Calculator Input
Example Data Table
This sample matrix is symmetric, giving real eigenvalues and orthogonal eigenvectors.
| Row | Column 1 | Column 2 | Column 3 |
|---|---|---|---|
| 1 | 4 | 1 | 0 |
| 2 | 1 | 3 | 1 |
| 3 | 0 | 1 | 2 |
Formula Used
For a square matrix A, an eigenvector v and eigenvalue λ satisfy:
Av = λv
Rearrange to the homogeneous form:
(A − λI)v = 0
Nontrivial solutions exist when:
det(A − λI) = 0
For each real eigenvalue, the calculator builds an eigenvector from the null space of A − λI. It then checks quality using the residual norm:
‖Av − λv‖
When a direct null-space vector is numerically weak, the tool refines the direction through inverse iteration with the selected tolerance and iteration limit.
How to Use This Calculator
- Select a 2 × 2 or 3 × 3 square matrix.
- Enter all matrix coefficients in the input grid.
- Choose how you want the eigenvector normalized.
- Set precision, tolerance, and maximum iterations.
- Optionally enter a target eigenvalue to isolate one direction.
- Click Find Eigenvectors to generate the output.
- Review eigenvalues, eigenvectors, Rayleigh checks, and residuals.
- Use the CSV or PDF buttons to save the results.
FAQs
1. What does this eigenvector finder calculate?
It calculates real eigenvalues and their associated eigenvectors for 2 × 2 and 3 × 3 matrices. It also reports residual error and a Rayleigh quotient check for better numerical validation.
2. Why might no result appear for some matrices?
If the matrix has only complex eigenvalues, this page does not display them. The current implementation is designed for real-valued outputs, which are often enough for many classroom and engineering use cases.
3. What does normalization change?
Normalization changes only the scale of the eigenvector, not its direction. Unit normalization gives length one, while max-component normalization makes the largest absolute component equal to one.

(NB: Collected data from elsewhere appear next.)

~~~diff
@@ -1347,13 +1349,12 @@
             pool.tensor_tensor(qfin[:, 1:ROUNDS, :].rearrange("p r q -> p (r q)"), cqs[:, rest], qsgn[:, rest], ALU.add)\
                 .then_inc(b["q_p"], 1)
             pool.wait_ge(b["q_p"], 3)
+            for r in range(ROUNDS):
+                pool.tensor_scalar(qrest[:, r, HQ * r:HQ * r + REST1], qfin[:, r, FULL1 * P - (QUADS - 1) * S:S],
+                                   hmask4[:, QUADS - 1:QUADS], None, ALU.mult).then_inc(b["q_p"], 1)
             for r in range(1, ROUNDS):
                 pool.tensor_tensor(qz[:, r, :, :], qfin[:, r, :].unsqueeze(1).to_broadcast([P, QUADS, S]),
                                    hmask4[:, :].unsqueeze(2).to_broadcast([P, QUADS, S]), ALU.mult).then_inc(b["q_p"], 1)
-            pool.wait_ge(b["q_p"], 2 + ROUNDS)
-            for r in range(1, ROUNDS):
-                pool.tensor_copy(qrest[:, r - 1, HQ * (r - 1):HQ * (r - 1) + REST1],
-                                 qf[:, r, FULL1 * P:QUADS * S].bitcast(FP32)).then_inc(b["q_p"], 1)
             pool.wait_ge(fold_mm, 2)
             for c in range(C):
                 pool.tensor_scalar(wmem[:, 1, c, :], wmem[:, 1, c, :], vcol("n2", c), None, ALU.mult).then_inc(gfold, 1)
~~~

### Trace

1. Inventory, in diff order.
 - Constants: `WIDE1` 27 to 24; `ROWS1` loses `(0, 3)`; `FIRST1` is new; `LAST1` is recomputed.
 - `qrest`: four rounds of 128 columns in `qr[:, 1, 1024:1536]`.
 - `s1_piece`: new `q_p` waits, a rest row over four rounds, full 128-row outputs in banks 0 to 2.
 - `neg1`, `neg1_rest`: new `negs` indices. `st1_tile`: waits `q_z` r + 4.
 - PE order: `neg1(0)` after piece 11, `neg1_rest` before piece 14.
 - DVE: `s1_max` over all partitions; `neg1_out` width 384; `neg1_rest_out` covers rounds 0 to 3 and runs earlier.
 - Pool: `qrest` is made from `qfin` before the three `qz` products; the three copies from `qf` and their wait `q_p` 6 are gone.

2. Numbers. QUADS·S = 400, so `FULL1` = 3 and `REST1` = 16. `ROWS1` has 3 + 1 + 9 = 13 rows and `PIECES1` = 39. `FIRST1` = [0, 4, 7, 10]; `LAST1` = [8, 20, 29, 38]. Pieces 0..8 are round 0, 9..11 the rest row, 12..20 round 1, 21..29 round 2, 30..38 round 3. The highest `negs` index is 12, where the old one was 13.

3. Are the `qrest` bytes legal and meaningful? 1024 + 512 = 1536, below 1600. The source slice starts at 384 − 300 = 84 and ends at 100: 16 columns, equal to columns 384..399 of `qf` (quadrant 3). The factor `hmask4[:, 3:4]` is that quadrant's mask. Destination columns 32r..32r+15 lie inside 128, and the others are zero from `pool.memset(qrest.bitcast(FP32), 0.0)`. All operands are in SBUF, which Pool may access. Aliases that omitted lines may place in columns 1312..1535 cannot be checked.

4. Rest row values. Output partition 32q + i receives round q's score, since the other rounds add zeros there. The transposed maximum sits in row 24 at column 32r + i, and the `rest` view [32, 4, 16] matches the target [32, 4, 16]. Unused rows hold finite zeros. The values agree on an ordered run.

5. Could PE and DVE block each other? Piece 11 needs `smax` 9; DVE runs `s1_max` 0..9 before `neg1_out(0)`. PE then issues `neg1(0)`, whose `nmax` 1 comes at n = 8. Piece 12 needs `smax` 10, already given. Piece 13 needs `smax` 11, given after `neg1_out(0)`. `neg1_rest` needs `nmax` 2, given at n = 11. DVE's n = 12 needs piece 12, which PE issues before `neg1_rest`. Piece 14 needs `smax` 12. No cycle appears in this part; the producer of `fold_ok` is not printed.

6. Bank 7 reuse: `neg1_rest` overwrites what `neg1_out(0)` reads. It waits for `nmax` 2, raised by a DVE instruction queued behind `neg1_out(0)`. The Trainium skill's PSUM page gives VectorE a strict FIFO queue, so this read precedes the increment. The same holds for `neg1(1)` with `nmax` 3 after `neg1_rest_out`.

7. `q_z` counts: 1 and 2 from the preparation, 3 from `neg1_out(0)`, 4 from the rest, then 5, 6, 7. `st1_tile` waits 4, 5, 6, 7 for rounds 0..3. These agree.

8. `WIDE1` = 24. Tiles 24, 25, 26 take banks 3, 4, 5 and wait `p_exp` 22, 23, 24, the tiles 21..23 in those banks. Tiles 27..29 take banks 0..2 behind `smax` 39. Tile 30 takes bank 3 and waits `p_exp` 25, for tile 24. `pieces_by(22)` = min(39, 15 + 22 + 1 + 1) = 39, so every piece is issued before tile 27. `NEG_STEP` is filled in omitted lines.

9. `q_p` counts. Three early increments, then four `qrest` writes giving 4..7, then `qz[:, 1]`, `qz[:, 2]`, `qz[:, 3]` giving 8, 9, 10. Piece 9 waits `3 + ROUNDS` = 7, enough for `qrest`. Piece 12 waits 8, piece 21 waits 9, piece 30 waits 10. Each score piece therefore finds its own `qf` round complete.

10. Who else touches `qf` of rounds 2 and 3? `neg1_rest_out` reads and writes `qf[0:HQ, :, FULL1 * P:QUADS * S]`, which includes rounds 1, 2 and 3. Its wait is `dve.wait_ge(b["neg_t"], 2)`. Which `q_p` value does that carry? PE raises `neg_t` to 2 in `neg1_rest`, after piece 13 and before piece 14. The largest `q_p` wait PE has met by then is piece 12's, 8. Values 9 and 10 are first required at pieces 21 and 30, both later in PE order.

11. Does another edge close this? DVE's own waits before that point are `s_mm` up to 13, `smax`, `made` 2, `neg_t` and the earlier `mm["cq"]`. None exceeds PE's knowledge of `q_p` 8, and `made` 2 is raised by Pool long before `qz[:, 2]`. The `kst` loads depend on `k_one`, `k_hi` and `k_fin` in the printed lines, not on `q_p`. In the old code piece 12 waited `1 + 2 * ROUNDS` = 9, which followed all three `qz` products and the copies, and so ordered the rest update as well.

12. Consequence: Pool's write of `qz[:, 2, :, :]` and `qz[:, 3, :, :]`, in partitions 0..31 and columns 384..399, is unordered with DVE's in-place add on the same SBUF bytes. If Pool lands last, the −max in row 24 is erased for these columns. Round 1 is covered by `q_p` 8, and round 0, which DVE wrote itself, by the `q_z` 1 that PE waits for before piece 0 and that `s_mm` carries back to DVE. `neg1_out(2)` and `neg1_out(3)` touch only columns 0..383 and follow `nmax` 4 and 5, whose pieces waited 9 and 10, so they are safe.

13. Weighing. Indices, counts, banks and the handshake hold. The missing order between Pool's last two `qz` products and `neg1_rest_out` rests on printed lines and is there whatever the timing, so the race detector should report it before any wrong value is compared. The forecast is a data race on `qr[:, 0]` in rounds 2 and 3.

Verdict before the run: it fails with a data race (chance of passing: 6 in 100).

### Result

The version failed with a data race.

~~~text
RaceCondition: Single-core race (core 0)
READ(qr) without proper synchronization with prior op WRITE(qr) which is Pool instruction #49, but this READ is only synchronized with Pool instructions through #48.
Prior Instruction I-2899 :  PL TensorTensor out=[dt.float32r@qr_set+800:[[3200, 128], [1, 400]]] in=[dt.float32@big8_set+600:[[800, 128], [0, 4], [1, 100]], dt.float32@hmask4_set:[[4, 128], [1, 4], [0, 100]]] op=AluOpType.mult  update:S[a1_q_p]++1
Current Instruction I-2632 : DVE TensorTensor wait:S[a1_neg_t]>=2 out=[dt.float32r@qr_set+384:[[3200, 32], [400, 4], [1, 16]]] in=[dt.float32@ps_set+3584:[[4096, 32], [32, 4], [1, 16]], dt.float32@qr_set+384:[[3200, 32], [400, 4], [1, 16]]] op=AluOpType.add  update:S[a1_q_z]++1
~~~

4. What is the residual norm?
The residual norm measures how closely the computed vector satisfies Av = λv. Smaller residual values indicate a stronger numerical match between the reported eigenvalue and eigenvector.
5. Can I calculate just one eigenvector?
Yes. Enter a target eigenvalue and the calculator will return the nearest computed real eigenvalue and its eigenvector. That helps when you already know which direction you want.
6. Why is the Rayleigh check useful?
The Rayleigh quotient estimates the eigenvalue implied by the returned vector. When it closely matches the listed eigenvalue, the solution is usually numerically consistent and trustworthy.
7. Is this suitable for symmetric matrices?
Yes. Symmetric matrices are especially well behaved because they have real eigenvalues and orthogonal eigenvectors. This calculator is very effective for those common matrix types.
8. Can I export the results?
Yes. The results block includes CSV and PDF download options. CSV is useful for spreadsheets, while PDF is convenient for sharing, printing, or saving calculation records.